Development of SlMYB12-based markers was difficult, since no polymorphisms in this gene were detected between ‘FCR’ and ‘FCP’. Instead, we identified several SNPs close to SlMYB12 by genotyping via the SolCAP SNP array. Genetic inheritance and linkage analysis of the F₂ population based on those SNPs showed that the pink fruit color of ‘FCP’ may be controlled by the homozygous recessive allele (yy) at the Y locus on chromosome 1. In our genetic map, two SNP markers, CAPS-456 and CAPS-38123, were flanking the Y locus (SlMYB12), and showed cosegregation of 94.1% (4.62 cM) and 97.4% (2.11 cM) with the peel phenotype in the F₂ population, respectively. When anchored by physical location, CAPS-456 and 38123 were 165,033 bp and 217,966 bp apart from SlMYB12, respectively. Although CAPS-38123 is located physically further from SlMYB12, its genetic distance is closer to the gene relative to CAPS-456. These findings indicate that chromosomal recombination would occur with lower frequencies between the gene and CAPS- 38123, and that CAPS-38123 can be more efficient for selecting pink fruit tomato.

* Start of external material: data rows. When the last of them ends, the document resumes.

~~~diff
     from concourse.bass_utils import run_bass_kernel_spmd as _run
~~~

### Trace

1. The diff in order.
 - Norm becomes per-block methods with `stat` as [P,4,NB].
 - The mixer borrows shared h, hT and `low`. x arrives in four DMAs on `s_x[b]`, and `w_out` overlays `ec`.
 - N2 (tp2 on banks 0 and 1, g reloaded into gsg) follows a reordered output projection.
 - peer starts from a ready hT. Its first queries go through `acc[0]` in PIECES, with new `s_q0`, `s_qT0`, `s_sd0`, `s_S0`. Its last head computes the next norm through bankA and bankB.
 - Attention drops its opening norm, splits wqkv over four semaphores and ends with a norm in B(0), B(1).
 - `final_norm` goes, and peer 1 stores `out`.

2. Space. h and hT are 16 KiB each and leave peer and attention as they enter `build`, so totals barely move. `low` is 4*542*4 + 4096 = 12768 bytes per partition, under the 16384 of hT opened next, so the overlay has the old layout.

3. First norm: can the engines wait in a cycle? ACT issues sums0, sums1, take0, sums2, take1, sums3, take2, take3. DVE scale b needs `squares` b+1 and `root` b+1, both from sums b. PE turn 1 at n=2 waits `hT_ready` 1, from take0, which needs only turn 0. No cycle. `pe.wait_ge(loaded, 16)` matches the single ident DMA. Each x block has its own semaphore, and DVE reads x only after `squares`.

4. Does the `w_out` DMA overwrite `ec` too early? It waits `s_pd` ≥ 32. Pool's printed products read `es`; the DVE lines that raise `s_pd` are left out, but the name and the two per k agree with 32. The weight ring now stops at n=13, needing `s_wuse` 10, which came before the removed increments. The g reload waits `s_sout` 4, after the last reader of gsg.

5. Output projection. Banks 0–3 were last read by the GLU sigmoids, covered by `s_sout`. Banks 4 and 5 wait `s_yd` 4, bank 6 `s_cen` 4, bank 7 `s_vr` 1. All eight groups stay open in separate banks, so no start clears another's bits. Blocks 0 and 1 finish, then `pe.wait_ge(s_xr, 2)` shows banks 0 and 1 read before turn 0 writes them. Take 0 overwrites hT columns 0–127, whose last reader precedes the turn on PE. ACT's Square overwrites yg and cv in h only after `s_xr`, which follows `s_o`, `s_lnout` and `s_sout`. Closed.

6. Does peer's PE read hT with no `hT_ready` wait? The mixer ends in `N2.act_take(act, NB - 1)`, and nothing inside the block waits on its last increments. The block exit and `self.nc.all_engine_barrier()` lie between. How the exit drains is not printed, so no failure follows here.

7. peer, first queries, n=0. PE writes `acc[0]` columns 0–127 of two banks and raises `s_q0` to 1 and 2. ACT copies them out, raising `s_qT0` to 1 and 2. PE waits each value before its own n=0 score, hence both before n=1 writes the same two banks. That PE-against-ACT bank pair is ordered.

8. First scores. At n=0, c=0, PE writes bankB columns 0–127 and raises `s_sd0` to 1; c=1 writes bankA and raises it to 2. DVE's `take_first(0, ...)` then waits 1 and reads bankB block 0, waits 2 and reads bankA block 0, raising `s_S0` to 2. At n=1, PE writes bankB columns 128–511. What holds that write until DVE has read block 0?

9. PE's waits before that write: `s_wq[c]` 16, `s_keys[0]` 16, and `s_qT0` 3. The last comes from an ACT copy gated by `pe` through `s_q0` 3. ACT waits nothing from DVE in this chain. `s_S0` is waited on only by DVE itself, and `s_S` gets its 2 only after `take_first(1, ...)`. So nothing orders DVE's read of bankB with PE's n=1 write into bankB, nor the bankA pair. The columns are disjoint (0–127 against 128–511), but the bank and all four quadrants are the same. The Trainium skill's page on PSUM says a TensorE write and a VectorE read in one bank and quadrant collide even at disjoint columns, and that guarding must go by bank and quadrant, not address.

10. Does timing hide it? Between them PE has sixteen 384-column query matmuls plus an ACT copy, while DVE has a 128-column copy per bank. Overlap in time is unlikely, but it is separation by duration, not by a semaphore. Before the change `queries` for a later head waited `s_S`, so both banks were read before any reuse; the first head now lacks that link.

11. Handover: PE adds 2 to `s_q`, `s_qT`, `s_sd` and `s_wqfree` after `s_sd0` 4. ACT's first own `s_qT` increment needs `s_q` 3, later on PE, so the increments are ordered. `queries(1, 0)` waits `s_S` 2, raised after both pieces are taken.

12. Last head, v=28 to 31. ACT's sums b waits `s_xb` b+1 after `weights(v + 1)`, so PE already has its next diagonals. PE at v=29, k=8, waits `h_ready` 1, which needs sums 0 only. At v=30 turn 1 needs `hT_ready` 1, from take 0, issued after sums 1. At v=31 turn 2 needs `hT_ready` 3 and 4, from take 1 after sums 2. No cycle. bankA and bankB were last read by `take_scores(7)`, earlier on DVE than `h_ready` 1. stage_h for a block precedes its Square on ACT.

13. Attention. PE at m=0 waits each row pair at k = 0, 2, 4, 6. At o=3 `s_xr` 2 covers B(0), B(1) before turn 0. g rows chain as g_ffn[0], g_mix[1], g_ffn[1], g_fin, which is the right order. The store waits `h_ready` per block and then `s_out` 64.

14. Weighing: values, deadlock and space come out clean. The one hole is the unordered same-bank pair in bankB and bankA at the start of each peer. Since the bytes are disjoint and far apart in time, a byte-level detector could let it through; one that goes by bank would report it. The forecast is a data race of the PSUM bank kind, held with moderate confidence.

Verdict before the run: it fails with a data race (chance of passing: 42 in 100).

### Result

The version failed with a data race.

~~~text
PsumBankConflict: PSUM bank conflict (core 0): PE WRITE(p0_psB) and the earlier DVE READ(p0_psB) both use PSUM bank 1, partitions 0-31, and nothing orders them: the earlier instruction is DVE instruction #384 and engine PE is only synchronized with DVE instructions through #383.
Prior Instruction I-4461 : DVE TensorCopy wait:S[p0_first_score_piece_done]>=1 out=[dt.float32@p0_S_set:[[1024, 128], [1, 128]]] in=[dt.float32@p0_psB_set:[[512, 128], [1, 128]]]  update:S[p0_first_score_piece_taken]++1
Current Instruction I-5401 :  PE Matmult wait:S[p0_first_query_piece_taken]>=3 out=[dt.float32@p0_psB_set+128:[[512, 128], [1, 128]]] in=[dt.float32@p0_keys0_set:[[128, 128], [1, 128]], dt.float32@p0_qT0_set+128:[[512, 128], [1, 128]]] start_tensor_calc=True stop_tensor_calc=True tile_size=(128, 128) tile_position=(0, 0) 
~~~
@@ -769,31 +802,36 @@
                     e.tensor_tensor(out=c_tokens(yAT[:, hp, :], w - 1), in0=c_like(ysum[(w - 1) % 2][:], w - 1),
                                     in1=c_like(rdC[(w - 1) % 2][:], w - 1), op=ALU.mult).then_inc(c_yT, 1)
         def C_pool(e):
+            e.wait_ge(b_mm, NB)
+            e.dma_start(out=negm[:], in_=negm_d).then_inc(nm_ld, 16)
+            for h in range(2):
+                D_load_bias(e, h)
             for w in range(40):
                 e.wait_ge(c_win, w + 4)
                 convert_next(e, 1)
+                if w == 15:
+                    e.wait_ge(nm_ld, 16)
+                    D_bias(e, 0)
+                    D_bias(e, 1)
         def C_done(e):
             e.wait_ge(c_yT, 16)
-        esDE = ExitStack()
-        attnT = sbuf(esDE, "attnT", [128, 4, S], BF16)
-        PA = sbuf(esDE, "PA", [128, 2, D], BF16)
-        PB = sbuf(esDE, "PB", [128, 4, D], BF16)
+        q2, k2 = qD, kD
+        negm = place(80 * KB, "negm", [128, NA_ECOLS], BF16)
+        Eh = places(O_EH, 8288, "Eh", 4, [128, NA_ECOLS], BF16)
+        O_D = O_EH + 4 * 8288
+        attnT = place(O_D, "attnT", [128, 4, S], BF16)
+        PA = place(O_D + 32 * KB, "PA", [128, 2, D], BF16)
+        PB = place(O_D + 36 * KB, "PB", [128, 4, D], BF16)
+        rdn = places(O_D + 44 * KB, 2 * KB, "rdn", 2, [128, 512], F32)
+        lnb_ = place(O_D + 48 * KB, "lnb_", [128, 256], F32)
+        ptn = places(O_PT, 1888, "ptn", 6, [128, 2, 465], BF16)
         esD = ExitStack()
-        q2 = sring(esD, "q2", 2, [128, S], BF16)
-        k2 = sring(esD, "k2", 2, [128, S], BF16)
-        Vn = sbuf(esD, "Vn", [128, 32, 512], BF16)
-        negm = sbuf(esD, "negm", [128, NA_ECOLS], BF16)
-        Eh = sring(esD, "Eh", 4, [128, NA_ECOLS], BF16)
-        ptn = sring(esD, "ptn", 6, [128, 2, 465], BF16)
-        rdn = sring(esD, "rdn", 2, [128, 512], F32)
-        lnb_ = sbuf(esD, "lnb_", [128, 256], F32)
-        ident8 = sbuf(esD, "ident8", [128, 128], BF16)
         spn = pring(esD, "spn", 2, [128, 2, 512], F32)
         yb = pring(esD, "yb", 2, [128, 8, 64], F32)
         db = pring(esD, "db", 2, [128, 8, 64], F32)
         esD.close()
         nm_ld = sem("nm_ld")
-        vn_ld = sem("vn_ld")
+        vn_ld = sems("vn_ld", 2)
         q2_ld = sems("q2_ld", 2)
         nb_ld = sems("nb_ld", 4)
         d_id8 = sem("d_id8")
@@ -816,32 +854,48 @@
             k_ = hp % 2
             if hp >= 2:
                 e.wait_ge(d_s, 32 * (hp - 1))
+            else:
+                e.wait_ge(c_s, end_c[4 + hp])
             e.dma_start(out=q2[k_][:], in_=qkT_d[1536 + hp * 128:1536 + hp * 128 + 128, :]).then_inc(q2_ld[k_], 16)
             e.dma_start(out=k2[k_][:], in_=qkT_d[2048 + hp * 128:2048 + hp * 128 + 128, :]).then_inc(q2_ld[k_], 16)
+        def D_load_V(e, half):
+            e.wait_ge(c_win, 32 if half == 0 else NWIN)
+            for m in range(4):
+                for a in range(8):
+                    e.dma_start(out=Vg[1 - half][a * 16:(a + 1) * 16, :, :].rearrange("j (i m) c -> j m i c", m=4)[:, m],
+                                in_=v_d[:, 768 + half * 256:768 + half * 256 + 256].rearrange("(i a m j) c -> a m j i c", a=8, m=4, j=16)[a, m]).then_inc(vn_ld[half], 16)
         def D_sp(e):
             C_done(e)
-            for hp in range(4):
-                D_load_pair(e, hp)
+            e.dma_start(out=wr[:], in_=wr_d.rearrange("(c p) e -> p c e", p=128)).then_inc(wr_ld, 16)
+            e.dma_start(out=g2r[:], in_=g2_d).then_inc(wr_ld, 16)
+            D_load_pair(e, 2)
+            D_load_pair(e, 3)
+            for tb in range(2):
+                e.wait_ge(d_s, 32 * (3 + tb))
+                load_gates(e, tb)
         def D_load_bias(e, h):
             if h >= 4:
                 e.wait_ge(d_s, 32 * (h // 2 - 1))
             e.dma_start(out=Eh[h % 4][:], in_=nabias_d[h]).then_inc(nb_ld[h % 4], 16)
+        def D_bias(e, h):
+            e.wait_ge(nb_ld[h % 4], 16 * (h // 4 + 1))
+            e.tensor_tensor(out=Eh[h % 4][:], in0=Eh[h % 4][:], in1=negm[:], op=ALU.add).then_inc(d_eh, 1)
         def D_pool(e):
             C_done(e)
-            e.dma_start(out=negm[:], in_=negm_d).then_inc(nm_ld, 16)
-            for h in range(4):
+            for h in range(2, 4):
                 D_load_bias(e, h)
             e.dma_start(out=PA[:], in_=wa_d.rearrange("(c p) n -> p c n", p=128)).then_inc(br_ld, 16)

The SolCAP tomato germplasm genotyped by the SolCAP Tomato SNP array represents a diverse gene pool of dome-sti-cated tomato cultivars (S. lycopersicum) (Sim et al., 2012). In the present study, the SlMYB12-harboring genomic block flanked by CAPS-456 and 38123 (40ch01:71090567…71476848) was evaluated using SNP information and fruit color of 62 SolCAP accessions and two parental lines. Our results showed that seven SolCAP SNPs are located in this block, and these SNPs are highly conserved in pink fruit accessions. Furthermore, a phenetic tree of 64 red and pink accessions constructed based on these seven SNPs demonstrated that most pink accessions grouped together (genetic similarity = 1) independently from all red accessions. These findings indicate that the combination of seven SNPs in the SlMYB12- harboring genomic block are only specific to pink SolCAP accessions tested in this study and provides useful infor-mation for developing SlMYB12-linked markers that could be applicable to diverse breeding programs.

In conclusion, our genetic mapping showed that the y locus located on chromosome 1 confers the transparent fruit peel and pink fruit color of elite tomato cultivars, and that SlMYB12 may be the gene for the locus. Sequencing of SlMYB12 alleles (Y and y) including a potential promoter region revealed no sequence variations between alleles, suggesting that SlMYB12 gene-based marker development cannot be straightforward. Nevertheless, an array of pink fruit-specific SNPs in a SlMYB12-harboring genomic block, as assessed using the SolCAP tomato germplasm, implies that a detailed study of this region may provide useful information for development of markers tightly linked to SlMYB12 and practically applicable for MAS of the peel trait for pink fruit tomato.